**What you will do**: Report each line from the listing that the string "spilled" appears in.
Information shown Block Start
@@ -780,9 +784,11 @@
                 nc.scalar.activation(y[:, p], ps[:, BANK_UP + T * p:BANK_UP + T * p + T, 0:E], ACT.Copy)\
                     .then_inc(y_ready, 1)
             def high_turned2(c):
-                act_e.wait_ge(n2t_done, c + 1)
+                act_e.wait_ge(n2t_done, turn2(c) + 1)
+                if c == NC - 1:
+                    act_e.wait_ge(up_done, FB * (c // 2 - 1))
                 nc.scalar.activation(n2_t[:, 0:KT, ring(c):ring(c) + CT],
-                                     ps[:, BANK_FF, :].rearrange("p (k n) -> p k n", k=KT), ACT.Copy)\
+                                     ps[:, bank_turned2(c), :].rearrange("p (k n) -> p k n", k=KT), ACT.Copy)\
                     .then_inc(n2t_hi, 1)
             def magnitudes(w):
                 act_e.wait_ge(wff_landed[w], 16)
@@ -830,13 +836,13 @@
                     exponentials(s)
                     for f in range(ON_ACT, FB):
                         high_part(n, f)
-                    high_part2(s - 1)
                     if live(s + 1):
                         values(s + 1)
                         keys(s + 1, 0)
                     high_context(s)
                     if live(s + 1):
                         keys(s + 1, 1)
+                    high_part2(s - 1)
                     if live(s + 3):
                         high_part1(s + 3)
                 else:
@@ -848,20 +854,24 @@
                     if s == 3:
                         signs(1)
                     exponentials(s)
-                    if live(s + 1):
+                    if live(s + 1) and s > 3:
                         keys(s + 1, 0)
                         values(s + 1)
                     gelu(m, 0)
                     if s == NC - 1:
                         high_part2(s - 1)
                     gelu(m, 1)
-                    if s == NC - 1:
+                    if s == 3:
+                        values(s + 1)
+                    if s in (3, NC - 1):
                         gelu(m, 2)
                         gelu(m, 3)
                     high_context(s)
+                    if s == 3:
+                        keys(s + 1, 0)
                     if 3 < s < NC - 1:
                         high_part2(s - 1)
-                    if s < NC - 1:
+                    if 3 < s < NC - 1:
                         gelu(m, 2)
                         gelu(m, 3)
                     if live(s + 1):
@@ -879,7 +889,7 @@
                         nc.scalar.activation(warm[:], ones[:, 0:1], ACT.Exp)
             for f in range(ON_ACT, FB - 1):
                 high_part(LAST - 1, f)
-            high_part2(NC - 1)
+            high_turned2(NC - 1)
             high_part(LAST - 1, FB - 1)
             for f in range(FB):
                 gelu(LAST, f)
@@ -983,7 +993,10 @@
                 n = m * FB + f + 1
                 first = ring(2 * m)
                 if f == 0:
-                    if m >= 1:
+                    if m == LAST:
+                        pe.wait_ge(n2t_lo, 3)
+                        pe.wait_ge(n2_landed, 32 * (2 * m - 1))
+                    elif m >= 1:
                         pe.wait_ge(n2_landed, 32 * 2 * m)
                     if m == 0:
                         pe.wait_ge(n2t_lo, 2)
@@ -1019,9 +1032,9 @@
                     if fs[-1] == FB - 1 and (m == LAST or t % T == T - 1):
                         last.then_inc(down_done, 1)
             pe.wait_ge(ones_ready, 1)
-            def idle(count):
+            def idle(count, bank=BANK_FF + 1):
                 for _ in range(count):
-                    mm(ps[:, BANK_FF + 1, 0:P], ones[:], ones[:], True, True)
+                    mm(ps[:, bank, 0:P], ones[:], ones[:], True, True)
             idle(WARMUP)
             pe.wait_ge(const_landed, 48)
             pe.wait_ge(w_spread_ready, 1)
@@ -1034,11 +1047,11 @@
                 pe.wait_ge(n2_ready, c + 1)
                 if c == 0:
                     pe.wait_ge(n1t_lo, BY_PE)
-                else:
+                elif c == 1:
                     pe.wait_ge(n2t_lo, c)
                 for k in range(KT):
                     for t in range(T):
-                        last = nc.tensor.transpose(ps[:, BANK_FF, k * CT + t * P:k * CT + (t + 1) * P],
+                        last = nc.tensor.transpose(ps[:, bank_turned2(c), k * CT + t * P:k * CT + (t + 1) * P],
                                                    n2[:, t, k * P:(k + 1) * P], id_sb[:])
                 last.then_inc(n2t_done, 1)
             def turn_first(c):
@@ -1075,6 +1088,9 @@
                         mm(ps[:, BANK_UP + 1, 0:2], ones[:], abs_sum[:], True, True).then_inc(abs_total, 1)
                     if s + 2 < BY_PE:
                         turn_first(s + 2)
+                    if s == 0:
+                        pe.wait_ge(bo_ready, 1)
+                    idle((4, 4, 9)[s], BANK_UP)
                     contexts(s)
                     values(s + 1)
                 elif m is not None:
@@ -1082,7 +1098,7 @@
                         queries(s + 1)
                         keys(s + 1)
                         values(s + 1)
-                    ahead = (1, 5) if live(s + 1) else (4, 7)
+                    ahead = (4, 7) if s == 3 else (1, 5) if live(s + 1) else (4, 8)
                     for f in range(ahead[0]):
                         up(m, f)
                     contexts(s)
Information shown Block End
Information shown Block Start
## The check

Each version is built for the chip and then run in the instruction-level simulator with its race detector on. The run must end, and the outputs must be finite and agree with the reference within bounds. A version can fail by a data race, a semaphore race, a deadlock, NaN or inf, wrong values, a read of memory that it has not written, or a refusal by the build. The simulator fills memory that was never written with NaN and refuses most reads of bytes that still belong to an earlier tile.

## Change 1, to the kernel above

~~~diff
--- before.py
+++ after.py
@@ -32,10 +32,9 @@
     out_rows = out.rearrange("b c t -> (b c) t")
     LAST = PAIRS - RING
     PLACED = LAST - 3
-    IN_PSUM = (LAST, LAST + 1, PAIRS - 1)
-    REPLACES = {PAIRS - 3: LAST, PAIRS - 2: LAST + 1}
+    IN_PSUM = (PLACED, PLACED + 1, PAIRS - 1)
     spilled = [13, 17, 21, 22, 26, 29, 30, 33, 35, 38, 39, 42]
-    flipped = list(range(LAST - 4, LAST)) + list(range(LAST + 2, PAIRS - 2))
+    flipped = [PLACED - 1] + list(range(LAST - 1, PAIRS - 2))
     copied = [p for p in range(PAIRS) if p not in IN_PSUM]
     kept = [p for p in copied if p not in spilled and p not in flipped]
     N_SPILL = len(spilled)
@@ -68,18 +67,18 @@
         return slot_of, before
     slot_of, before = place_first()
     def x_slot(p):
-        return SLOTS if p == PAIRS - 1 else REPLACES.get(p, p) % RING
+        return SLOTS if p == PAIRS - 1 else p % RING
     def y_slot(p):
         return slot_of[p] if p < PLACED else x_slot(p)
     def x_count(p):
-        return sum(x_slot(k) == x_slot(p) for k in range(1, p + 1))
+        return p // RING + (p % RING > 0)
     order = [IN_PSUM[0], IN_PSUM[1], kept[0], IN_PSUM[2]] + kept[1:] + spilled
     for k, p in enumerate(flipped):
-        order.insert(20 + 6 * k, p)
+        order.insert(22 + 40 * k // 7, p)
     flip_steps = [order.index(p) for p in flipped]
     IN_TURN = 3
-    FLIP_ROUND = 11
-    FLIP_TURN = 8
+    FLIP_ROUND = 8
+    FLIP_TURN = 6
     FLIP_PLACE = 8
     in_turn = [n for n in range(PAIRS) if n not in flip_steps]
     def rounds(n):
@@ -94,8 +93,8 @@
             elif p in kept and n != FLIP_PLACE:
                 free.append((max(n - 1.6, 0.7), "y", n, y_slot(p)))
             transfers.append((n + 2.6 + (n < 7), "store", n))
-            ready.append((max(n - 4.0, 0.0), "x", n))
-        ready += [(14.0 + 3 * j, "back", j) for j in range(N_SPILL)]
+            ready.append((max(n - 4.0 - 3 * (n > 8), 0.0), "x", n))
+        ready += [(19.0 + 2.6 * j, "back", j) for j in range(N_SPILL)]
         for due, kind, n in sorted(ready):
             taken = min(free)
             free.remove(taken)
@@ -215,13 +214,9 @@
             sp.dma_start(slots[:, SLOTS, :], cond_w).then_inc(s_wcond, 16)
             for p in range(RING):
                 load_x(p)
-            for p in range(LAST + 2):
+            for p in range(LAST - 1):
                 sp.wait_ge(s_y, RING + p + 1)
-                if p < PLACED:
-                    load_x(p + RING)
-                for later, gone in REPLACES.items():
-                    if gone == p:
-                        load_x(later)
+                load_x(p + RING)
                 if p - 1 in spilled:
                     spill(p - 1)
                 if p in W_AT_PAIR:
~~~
Information shown Block End
Information shown Block Start
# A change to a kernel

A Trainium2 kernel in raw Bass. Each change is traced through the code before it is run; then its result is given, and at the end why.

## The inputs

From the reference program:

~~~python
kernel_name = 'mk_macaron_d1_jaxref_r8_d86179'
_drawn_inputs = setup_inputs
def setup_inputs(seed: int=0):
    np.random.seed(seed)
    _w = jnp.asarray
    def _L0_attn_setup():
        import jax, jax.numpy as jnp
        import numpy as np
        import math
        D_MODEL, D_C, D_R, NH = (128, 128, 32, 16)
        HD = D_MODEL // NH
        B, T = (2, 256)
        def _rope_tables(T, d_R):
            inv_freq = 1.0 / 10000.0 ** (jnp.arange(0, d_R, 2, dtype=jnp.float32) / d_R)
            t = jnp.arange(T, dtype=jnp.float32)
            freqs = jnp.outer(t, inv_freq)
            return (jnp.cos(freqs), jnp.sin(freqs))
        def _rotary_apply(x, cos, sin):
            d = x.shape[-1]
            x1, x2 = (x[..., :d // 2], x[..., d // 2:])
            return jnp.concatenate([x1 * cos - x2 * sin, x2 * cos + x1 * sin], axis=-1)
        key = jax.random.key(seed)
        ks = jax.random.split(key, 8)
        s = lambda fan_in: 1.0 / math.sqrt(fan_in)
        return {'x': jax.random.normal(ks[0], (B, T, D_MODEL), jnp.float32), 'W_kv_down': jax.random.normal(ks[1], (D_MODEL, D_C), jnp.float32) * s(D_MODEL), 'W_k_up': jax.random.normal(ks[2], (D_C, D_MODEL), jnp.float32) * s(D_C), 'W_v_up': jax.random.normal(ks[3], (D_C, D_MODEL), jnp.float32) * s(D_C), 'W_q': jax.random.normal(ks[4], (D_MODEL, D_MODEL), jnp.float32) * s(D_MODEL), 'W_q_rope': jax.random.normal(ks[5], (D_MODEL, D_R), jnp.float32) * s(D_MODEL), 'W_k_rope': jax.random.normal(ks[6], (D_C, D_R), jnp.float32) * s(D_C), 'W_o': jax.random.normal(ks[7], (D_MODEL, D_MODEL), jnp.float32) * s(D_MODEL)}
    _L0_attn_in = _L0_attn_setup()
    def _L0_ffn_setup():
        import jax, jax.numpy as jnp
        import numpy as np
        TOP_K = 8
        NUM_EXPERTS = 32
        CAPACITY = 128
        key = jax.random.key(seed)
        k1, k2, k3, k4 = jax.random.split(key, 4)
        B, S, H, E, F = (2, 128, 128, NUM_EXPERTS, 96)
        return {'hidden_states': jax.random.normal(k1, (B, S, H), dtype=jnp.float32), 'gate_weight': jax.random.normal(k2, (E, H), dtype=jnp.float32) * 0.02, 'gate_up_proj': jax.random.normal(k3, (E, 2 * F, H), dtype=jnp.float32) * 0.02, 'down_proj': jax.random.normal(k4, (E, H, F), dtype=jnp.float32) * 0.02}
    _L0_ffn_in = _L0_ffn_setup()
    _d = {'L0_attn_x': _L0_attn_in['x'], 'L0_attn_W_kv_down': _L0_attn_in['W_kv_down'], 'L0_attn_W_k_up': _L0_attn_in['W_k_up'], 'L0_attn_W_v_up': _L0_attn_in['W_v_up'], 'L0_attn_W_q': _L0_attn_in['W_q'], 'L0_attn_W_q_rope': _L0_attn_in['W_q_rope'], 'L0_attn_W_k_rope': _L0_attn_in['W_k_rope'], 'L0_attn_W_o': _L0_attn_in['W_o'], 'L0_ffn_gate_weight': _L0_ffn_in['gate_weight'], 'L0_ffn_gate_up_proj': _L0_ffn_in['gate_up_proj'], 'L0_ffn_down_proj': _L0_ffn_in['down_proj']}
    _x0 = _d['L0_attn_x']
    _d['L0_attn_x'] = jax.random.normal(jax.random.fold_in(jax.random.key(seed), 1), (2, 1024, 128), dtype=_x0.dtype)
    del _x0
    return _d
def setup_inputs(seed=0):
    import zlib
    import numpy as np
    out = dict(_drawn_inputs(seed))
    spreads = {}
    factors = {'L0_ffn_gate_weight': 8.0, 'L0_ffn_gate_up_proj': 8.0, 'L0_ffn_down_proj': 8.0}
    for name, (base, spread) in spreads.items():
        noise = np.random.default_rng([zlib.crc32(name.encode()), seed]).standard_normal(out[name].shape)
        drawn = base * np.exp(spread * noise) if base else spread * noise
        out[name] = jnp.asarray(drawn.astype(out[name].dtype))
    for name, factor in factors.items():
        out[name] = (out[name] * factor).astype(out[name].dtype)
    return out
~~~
Information shown Block End
**Solution below**:
     spilled = [13, 17, 21, 22, 26, 29, 30, 33, 35, 38, 39, 42]
     kept = [p for p in copied if p not in spilled and p not in flipped]
     N_SPILL = len(spilled)
     order = [IN_PSUM[0], IN_PSUM[1], kept[0], IN_PSUM[2]] + kept[1:] + spilled
                 if p - 1 in spilled:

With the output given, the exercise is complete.